LAbg. Hahn: „RH-Einkommensbericht zeigt Notwendigkeit für 1.700 Euro-Mindestlohn“

Lohnschere klafft immer noch weit auseinander

St. Pölten, (OTS) - LAbg. Doris Hahn, Arbeitsmarktsprecherin der SPÖ NÖ: „Frauen verdienen – schwarz auf weiß im Einkommensbericht nachlesbar – weniger als Männer.
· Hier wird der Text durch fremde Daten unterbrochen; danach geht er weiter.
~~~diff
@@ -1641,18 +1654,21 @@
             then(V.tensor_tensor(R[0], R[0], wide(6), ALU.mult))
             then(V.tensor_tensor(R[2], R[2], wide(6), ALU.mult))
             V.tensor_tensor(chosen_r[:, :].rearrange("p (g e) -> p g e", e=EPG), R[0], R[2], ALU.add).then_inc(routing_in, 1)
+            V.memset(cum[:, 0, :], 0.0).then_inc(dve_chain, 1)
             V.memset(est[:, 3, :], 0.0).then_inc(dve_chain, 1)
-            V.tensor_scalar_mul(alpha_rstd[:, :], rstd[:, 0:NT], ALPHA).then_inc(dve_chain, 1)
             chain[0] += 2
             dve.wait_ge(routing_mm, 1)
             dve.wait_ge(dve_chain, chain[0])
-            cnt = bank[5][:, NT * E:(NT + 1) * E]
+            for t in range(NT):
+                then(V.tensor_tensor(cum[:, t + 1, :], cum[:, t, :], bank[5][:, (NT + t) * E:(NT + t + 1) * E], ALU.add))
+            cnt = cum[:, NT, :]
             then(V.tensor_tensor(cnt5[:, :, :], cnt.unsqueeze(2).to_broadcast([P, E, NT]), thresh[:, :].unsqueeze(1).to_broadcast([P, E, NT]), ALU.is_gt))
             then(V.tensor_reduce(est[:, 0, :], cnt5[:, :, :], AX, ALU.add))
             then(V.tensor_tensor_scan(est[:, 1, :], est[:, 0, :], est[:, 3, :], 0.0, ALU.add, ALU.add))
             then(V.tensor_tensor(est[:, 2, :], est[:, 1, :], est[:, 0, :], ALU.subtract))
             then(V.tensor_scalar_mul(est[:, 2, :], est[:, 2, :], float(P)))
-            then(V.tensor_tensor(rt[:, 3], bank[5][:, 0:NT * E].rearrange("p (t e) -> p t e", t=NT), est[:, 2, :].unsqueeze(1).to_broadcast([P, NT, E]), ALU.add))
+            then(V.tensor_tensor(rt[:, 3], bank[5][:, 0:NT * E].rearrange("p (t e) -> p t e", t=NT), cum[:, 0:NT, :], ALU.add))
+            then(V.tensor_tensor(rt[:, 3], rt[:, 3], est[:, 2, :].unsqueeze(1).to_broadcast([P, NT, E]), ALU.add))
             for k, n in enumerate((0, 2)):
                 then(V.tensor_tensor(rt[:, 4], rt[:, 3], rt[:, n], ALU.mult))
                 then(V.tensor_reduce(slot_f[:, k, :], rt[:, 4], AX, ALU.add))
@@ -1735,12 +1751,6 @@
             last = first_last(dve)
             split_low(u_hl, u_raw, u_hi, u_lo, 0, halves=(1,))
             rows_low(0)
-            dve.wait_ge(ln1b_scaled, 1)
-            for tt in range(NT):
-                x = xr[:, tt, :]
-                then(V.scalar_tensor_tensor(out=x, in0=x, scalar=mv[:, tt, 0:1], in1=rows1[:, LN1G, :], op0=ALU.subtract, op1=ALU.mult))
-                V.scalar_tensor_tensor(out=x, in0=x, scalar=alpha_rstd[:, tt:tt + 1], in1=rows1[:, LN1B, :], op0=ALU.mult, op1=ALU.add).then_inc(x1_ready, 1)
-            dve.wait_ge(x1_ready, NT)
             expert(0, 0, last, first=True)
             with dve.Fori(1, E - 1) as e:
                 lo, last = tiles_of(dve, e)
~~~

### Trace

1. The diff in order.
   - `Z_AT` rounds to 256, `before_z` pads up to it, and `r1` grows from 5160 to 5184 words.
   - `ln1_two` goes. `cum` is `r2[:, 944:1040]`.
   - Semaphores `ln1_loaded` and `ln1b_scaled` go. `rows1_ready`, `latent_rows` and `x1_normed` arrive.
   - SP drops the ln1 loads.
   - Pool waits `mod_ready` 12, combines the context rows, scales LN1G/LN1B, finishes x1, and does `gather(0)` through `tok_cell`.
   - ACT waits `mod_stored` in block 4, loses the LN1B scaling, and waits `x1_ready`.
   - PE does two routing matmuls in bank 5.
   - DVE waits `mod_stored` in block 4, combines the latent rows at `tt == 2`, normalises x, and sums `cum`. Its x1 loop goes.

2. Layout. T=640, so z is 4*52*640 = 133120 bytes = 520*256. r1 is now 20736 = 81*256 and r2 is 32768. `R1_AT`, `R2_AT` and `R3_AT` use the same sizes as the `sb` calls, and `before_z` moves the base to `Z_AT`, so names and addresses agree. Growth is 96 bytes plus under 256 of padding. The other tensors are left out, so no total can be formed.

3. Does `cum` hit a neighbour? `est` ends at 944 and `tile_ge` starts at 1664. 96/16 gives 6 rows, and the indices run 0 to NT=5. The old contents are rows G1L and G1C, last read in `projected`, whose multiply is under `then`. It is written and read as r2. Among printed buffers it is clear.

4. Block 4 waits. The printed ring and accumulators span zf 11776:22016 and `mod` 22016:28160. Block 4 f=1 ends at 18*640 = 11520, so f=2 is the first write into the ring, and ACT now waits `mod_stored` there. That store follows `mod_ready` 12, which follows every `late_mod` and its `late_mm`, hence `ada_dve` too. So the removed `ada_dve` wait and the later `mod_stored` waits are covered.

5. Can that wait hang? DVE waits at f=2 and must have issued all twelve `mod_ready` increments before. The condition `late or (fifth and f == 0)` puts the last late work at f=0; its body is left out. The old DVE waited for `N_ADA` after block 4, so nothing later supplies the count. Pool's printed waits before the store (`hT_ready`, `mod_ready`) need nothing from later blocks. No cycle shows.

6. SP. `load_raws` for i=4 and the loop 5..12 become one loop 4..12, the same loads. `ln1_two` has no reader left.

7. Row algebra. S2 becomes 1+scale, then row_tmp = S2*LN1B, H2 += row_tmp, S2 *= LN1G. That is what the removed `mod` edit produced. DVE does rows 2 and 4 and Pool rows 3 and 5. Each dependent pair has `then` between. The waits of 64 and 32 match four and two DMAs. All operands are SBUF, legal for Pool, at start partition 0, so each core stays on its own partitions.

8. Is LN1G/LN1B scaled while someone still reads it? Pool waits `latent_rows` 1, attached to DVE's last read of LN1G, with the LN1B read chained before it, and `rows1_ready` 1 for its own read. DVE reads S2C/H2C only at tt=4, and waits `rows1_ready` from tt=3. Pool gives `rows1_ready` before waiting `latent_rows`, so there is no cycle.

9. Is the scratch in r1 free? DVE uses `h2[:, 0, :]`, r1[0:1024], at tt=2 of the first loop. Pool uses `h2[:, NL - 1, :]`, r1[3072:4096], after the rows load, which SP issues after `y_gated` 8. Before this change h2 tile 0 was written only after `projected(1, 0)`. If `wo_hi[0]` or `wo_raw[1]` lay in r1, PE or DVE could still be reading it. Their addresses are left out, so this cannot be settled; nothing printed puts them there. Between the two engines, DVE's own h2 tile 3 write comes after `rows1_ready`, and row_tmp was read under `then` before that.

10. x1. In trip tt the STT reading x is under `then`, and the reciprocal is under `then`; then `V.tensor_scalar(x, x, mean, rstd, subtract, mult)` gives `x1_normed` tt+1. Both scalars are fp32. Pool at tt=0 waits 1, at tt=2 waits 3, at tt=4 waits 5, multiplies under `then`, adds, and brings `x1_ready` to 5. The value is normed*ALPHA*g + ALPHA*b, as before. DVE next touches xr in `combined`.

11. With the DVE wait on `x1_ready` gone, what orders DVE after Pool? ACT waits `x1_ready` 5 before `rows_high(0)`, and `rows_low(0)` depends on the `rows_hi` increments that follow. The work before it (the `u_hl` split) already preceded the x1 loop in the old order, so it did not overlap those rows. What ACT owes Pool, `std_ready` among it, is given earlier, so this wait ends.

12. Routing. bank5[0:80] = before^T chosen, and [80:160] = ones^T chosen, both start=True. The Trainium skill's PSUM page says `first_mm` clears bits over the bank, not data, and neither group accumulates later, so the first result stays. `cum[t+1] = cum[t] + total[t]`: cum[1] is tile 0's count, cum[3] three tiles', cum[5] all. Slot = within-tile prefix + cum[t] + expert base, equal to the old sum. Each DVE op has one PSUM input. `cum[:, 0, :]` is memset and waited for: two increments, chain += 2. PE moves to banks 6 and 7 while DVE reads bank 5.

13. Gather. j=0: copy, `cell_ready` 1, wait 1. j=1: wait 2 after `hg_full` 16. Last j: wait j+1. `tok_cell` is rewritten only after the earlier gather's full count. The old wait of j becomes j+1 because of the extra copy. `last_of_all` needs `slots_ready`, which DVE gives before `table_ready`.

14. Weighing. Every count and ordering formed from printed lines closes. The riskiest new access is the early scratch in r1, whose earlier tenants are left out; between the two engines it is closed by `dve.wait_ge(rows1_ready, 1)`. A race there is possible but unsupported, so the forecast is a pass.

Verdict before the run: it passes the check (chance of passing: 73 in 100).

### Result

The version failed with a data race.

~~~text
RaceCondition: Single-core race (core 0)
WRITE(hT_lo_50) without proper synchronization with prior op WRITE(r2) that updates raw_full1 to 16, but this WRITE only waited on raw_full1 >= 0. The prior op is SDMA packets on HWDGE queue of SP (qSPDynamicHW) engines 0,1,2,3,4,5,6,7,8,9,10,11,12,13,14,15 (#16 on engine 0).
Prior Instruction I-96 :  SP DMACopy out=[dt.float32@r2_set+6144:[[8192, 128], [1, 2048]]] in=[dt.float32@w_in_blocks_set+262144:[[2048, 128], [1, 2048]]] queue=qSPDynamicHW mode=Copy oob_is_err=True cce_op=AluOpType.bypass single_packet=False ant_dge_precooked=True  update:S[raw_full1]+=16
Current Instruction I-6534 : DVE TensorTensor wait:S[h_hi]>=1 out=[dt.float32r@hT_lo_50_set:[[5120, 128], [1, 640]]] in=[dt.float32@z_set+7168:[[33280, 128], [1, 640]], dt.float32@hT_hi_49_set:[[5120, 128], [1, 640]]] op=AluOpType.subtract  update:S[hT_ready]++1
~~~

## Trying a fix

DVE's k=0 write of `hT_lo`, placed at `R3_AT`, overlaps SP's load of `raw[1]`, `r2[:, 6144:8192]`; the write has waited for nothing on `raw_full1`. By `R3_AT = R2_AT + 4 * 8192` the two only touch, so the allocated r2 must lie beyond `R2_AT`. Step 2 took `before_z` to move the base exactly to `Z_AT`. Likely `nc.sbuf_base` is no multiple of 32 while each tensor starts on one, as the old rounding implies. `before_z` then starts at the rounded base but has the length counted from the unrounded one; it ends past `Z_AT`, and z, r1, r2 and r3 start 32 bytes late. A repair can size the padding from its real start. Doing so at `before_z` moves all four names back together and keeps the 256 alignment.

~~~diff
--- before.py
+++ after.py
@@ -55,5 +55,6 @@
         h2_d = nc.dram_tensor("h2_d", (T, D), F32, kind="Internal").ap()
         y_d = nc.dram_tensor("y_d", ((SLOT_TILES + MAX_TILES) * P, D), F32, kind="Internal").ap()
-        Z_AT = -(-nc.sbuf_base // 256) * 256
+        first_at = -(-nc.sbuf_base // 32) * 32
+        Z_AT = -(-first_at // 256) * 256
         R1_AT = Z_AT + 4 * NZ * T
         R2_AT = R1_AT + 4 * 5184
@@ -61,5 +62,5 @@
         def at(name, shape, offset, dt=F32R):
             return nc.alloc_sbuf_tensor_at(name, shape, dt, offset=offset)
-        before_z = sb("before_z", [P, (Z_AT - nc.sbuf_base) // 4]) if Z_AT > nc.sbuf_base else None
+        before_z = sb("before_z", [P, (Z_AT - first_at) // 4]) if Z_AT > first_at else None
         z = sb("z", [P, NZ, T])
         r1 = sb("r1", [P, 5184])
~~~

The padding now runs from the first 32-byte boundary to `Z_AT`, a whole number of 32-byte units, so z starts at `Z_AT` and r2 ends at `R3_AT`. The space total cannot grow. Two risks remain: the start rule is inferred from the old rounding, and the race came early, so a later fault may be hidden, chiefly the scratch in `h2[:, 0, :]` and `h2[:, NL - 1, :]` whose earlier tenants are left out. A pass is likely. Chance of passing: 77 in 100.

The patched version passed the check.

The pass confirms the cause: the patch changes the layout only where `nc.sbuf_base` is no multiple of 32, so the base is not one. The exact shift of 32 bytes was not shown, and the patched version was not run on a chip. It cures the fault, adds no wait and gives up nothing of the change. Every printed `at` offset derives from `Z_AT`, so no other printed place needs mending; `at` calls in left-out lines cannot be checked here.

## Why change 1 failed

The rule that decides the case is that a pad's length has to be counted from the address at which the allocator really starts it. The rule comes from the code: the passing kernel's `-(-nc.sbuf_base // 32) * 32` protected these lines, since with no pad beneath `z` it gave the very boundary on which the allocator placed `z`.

Dies ist vor allem dem Umstand geschuldet, dass Frauen häufiger als Männer in Dienstleistungs- und Hilfstätigkeiten und damit in schlechter bezahlten Berufen tätig sind und auch besonders häufig Teilzeit arbeiten.“

Auch die Tatsache, dass seit 1998 die Lohnschere zwischen jenen 10 % der NiederösterreicherInnen mit den niedrigsten Einkommen und den Einkommen der ‚oberen‘ 10 % eklatant auseinanderklaffen würde, sei Indiz genug nun einen Mindestlohn greifen lassen zu müssen.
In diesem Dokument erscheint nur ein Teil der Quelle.